Exercise
How many of the lines in the material below contain the word "version"? Give the number alone.

==== Provided data ====

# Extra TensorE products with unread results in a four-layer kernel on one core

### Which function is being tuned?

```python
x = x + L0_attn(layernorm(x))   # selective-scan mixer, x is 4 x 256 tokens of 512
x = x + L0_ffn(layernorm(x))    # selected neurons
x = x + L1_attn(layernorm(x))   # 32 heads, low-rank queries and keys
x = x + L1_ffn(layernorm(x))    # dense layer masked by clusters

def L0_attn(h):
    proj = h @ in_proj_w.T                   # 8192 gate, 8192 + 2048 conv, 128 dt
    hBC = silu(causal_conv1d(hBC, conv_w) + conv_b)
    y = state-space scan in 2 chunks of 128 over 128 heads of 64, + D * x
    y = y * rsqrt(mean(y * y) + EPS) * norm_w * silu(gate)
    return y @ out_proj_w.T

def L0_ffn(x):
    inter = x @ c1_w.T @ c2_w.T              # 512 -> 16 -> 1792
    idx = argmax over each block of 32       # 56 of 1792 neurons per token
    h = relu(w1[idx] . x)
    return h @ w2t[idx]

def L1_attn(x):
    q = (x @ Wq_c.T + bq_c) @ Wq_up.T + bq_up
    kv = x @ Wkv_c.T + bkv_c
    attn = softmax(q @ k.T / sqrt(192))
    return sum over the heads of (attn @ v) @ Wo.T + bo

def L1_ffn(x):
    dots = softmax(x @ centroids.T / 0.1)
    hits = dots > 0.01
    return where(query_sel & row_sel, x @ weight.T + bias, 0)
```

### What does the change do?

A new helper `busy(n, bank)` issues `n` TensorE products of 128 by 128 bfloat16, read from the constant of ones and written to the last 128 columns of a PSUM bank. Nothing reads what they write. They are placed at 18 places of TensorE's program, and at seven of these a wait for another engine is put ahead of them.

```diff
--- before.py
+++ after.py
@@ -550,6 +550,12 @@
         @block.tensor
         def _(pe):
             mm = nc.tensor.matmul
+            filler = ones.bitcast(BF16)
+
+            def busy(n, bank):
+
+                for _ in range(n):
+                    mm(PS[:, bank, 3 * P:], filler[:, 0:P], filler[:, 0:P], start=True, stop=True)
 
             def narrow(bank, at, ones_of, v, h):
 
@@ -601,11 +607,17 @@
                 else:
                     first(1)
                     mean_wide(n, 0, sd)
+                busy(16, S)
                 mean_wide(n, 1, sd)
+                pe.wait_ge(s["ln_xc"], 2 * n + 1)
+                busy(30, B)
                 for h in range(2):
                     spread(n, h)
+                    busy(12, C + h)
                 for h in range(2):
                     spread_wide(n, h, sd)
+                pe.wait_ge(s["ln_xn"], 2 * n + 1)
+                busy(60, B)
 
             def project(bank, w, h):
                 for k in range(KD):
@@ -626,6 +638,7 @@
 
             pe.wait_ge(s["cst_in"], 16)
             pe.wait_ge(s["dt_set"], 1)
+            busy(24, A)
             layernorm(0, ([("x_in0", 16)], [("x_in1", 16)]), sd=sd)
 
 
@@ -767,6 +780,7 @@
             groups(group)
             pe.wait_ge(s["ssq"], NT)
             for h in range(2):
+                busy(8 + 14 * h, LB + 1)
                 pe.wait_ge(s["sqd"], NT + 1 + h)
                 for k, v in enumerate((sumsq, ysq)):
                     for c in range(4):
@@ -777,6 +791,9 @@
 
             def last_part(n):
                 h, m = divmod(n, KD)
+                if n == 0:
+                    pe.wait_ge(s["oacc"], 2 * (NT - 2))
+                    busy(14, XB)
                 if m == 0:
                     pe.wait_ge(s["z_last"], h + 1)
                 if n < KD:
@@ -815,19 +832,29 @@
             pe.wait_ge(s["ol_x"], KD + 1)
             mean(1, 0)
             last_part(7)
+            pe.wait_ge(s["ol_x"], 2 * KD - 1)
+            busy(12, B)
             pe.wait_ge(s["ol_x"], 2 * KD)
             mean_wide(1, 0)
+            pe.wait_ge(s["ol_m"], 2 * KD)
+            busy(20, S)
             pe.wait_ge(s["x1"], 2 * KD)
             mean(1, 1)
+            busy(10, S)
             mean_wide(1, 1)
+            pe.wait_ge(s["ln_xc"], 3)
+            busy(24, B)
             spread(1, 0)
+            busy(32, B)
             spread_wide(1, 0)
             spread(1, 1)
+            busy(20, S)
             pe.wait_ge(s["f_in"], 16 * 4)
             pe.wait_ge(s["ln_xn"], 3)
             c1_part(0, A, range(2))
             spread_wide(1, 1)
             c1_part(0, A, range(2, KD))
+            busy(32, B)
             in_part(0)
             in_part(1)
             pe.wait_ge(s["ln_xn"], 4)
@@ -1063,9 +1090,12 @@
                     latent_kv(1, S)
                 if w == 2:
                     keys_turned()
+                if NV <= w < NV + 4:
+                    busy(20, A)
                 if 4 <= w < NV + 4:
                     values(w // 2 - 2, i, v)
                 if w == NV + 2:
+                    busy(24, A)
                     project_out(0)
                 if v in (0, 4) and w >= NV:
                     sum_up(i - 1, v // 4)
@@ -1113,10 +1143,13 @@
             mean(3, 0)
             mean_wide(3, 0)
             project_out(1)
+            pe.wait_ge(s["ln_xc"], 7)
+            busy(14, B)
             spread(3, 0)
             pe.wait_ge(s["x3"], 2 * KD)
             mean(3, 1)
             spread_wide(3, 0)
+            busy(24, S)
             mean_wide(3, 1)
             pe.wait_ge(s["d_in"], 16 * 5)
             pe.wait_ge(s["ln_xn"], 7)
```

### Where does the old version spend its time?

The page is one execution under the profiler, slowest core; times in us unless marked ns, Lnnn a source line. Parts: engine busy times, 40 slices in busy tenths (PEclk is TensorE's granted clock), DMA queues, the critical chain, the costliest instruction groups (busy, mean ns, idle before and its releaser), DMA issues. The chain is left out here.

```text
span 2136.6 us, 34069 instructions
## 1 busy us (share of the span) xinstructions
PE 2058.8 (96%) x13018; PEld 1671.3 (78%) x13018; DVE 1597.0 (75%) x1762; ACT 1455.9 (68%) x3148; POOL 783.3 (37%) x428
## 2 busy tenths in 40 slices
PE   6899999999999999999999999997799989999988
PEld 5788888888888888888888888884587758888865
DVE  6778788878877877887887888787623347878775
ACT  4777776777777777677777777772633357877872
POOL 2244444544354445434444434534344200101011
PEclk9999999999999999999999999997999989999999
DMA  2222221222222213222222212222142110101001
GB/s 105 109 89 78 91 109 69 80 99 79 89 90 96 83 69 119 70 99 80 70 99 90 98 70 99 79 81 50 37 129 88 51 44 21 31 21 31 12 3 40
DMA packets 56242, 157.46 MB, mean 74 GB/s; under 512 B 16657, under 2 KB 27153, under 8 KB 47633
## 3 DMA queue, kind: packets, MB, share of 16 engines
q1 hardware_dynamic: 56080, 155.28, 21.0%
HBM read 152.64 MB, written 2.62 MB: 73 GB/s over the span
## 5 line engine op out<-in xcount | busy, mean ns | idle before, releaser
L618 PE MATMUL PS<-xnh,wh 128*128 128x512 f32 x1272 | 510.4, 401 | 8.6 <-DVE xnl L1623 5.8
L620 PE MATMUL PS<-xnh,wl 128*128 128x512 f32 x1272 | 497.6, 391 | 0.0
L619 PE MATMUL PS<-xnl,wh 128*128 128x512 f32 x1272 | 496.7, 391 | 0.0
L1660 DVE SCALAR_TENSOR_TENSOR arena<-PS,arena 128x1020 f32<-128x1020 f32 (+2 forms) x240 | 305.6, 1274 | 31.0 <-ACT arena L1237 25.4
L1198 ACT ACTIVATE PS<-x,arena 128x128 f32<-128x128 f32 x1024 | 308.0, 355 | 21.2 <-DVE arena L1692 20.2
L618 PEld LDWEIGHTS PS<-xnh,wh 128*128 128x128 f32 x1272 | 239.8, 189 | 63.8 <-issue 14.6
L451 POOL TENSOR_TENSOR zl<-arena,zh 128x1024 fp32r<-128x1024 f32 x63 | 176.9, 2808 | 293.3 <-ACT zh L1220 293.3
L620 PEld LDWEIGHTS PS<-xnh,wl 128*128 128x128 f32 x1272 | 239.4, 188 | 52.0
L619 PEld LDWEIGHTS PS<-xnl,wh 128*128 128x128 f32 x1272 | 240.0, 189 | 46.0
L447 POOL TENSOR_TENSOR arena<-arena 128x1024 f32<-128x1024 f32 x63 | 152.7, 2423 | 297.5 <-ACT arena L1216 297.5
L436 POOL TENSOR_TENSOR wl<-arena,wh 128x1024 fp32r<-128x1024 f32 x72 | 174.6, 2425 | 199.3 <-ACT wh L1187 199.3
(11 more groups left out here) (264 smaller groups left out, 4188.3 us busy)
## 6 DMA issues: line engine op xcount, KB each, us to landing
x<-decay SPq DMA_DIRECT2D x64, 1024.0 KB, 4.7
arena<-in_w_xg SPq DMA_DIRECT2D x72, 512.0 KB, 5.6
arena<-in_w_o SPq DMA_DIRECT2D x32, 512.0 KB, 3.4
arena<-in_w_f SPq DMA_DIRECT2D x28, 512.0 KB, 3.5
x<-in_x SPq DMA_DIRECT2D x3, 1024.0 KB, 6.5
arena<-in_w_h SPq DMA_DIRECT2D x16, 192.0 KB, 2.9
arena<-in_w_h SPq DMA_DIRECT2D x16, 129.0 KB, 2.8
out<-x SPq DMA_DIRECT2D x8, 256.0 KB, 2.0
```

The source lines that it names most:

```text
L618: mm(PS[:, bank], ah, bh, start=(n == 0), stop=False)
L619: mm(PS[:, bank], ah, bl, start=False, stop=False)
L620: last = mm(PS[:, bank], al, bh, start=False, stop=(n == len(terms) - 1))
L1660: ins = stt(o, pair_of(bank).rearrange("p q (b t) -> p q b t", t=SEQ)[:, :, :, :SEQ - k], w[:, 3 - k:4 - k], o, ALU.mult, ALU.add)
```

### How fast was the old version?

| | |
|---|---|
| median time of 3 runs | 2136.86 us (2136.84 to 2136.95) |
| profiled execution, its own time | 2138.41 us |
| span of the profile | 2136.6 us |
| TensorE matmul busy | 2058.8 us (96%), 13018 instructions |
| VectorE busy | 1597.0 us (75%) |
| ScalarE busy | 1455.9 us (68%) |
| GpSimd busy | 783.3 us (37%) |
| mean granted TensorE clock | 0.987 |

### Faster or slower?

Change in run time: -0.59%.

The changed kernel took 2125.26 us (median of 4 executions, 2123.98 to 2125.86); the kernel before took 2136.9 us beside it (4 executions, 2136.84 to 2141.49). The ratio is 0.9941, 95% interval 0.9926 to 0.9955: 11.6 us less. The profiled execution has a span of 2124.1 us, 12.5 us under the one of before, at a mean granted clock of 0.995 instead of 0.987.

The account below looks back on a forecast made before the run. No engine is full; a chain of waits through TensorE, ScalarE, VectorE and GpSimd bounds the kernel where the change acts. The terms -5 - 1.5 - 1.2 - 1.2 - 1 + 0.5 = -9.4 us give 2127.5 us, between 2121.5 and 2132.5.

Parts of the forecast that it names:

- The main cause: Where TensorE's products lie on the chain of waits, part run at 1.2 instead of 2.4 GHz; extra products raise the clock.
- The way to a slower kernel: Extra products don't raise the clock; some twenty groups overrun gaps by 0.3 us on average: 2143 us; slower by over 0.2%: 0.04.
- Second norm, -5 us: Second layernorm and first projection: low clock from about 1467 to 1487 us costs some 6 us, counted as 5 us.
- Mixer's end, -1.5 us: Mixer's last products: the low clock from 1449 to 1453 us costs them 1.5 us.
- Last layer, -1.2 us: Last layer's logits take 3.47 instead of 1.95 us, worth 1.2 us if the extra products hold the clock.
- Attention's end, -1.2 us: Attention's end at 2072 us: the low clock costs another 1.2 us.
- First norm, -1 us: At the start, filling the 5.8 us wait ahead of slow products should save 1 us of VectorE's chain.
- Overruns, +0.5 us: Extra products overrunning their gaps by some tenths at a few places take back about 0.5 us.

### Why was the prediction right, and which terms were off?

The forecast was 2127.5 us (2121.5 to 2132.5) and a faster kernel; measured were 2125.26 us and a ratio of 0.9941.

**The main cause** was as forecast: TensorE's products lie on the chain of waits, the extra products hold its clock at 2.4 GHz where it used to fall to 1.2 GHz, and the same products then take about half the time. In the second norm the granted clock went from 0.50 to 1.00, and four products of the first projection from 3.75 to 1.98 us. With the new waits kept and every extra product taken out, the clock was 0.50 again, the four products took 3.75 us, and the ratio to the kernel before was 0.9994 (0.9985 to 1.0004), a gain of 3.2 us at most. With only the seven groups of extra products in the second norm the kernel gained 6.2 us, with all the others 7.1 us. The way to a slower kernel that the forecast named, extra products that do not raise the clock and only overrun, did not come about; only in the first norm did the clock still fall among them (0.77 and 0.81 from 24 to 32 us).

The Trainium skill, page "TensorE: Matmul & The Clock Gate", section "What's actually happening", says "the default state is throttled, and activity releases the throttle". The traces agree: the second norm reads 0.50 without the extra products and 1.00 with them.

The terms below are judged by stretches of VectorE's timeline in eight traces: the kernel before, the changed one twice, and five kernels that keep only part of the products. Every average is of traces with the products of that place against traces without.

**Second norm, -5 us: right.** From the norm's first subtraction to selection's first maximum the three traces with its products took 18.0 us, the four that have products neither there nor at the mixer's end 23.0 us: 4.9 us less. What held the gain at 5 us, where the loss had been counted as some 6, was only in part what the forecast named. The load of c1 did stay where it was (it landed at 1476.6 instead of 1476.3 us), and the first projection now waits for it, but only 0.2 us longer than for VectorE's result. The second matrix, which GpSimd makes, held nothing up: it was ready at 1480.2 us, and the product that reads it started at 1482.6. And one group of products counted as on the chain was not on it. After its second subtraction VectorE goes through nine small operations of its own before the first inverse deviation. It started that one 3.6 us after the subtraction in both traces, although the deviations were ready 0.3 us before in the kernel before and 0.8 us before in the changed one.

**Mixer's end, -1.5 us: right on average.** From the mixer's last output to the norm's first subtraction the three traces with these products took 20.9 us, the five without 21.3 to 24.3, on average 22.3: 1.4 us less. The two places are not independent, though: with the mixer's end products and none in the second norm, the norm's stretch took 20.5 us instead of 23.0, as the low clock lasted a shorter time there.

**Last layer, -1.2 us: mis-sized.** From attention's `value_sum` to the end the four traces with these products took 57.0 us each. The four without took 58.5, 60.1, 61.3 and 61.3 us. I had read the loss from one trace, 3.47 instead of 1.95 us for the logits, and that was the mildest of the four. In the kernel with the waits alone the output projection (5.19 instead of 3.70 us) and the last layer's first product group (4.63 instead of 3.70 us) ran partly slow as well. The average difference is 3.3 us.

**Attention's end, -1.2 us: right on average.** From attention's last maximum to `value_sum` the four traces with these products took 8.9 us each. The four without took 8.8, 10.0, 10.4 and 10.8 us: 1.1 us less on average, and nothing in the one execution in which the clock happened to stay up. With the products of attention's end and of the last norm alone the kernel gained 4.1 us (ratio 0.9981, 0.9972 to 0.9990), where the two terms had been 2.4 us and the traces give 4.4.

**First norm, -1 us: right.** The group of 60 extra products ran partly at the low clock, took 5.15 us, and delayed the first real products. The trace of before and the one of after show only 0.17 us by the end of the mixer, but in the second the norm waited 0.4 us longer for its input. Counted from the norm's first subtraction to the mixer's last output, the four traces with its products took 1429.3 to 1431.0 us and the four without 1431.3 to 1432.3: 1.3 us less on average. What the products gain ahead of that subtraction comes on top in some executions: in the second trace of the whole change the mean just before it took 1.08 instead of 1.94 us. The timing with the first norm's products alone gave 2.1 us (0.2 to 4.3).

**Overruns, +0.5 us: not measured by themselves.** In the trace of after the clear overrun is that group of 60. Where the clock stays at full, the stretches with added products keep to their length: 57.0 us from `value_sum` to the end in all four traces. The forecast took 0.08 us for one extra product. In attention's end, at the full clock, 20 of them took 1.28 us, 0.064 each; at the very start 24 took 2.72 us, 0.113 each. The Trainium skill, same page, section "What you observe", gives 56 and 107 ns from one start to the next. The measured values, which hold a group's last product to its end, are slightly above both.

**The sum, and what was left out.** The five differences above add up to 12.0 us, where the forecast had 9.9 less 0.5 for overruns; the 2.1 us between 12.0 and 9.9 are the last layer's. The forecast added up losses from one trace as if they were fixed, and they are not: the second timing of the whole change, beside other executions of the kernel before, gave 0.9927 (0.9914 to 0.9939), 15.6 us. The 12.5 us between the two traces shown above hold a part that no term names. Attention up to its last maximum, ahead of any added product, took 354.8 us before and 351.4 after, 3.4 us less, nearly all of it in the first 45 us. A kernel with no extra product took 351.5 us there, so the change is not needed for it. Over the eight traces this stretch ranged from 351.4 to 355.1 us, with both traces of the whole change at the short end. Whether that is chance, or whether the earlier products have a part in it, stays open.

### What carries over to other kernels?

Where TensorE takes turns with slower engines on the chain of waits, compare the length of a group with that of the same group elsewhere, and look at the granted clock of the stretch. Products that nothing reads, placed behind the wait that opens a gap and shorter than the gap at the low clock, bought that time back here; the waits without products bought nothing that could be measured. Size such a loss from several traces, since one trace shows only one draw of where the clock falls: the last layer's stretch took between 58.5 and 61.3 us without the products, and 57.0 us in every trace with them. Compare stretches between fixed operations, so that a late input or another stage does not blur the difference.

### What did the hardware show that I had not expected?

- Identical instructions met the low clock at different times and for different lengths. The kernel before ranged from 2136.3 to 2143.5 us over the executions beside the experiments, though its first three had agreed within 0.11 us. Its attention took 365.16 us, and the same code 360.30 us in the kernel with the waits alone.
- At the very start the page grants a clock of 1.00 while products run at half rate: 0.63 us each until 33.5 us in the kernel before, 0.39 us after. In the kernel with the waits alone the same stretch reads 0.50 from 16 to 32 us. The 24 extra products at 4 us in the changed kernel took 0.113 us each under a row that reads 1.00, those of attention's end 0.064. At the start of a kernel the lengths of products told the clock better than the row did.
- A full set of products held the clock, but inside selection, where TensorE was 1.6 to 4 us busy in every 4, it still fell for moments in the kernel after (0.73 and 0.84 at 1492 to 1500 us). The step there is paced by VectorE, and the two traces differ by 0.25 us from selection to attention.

====

Your solution
2